#### Your instructions:
Search the listing below for lines that hold the word "check", and report only how many there are.

#### Entries supplied:
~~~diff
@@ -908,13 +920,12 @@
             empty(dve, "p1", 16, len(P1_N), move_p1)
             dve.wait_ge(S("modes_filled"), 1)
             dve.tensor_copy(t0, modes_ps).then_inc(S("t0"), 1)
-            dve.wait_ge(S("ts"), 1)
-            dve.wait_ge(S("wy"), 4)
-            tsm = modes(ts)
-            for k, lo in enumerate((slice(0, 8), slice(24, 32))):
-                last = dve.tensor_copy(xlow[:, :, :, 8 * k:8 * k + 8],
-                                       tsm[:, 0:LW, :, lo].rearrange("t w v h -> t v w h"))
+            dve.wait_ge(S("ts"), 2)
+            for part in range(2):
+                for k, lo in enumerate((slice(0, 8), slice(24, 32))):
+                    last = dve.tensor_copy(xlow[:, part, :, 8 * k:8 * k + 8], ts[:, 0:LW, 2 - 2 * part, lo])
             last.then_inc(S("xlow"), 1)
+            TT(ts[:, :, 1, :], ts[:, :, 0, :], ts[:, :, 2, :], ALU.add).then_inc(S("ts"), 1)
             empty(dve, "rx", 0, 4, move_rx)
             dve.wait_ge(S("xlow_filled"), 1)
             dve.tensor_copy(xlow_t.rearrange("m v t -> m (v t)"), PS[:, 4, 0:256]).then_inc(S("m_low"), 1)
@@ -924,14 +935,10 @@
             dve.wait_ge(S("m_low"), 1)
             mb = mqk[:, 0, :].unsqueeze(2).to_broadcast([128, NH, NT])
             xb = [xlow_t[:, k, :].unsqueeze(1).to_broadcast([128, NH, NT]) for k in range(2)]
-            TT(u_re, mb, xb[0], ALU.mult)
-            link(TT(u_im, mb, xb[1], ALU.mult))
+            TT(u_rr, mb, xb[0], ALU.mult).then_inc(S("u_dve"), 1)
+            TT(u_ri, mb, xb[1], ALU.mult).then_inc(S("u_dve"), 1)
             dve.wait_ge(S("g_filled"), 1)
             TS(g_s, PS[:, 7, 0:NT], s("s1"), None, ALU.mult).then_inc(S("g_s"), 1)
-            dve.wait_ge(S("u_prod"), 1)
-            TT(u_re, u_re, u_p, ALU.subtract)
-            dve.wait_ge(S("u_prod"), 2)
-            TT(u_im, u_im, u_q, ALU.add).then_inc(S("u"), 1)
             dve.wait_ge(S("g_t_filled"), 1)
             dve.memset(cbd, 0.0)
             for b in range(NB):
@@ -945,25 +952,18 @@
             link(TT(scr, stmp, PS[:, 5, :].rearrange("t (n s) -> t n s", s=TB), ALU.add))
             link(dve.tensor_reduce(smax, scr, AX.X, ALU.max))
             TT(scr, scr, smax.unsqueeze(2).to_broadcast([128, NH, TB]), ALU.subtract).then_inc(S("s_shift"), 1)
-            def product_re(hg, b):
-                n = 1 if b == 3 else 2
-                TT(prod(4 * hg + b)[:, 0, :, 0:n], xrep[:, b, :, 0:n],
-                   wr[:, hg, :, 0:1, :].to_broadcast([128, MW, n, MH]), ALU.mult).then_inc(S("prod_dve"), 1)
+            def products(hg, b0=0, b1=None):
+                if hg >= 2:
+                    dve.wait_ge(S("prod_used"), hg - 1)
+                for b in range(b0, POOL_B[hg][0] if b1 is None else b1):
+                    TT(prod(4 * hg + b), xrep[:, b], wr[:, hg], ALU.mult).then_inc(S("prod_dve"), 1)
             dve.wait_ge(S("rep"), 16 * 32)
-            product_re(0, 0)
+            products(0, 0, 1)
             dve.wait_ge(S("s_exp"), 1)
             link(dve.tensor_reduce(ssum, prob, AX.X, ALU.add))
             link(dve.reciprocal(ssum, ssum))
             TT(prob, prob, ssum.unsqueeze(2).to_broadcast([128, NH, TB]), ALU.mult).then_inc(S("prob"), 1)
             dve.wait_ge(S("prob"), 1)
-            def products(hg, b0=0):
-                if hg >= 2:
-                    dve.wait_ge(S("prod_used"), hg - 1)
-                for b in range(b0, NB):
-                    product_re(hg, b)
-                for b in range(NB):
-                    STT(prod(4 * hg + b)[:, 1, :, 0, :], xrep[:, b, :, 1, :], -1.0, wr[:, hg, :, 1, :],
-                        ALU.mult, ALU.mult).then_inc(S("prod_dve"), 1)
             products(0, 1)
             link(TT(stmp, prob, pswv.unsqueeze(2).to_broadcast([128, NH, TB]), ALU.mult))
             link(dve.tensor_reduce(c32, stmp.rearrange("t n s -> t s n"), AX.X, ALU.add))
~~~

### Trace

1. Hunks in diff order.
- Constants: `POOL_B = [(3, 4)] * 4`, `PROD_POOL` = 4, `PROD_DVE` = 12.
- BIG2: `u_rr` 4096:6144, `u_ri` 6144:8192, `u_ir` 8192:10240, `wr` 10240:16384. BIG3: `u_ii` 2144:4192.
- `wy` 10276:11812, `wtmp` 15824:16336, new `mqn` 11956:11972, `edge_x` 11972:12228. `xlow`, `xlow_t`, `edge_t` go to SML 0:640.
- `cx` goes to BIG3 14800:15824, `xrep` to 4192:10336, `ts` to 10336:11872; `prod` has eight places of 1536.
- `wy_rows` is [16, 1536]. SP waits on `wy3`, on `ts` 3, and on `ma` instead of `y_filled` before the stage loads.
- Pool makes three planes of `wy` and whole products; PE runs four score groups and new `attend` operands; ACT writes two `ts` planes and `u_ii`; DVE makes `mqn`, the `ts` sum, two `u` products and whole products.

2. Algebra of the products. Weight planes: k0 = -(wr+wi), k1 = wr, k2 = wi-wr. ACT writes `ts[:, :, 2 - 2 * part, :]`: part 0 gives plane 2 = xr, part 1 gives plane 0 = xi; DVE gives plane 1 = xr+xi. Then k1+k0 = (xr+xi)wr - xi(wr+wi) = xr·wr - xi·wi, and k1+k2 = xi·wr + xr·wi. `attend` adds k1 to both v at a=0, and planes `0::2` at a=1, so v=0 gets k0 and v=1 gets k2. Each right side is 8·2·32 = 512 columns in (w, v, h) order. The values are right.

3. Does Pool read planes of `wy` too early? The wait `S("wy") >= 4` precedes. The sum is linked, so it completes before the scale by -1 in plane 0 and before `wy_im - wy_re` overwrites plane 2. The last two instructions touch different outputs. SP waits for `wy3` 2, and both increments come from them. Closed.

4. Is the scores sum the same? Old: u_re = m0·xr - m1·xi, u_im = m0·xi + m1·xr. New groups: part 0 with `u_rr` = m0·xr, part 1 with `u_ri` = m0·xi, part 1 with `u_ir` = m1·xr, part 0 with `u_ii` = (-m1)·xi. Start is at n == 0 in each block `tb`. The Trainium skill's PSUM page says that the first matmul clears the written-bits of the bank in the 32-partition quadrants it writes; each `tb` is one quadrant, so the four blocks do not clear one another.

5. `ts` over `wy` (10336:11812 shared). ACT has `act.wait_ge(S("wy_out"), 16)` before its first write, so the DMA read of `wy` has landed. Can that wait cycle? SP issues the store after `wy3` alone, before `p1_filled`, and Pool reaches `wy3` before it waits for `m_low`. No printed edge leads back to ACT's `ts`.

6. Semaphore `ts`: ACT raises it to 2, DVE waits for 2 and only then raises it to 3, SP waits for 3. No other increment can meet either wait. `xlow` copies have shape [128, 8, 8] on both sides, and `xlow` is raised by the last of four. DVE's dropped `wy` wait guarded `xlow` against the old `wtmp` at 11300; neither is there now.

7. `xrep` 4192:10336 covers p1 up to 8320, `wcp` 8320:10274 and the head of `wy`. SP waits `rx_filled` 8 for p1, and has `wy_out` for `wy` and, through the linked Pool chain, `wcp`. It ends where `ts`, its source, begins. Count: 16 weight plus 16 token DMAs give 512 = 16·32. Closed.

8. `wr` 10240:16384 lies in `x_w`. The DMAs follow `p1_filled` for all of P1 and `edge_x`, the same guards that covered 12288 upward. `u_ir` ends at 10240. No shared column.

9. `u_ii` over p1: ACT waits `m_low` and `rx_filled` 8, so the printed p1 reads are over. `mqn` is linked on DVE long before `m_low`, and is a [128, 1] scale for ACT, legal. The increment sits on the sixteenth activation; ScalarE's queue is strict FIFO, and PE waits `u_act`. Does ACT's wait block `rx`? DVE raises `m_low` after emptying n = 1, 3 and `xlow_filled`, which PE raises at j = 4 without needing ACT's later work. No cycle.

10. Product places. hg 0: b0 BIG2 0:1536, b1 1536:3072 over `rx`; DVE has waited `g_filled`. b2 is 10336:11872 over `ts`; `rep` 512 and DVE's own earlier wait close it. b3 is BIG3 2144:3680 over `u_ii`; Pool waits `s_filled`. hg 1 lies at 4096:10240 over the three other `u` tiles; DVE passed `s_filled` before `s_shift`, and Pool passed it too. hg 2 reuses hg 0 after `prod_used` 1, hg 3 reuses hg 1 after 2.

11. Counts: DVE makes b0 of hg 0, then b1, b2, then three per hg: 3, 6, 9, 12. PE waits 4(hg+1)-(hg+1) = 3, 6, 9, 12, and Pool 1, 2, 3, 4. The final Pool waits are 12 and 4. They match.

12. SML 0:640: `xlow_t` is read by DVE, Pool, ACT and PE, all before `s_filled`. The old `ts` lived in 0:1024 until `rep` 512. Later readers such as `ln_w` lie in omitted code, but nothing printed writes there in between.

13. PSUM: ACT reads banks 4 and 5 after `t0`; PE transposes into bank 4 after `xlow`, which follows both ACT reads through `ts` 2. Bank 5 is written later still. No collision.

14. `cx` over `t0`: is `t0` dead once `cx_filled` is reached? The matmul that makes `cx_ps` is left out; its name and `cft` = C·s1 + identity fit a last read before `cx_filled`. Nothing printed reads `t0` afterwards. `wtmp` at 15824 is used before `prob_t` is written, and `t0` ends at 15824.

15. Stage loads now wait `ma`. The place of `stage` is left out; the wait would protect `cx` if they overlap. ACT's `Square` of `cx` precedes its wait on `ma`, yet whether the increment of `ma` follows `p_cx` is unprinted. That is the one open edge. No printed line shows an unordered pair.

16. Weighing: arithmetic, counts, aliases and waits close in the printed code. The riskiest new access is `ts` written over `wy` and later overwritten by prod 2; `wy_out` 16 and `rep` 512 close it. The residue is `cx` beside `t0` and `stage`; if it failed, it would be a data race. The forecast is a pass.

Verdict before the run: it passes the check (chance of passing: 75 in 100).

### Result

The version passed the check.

#### Answer to this exercise:
2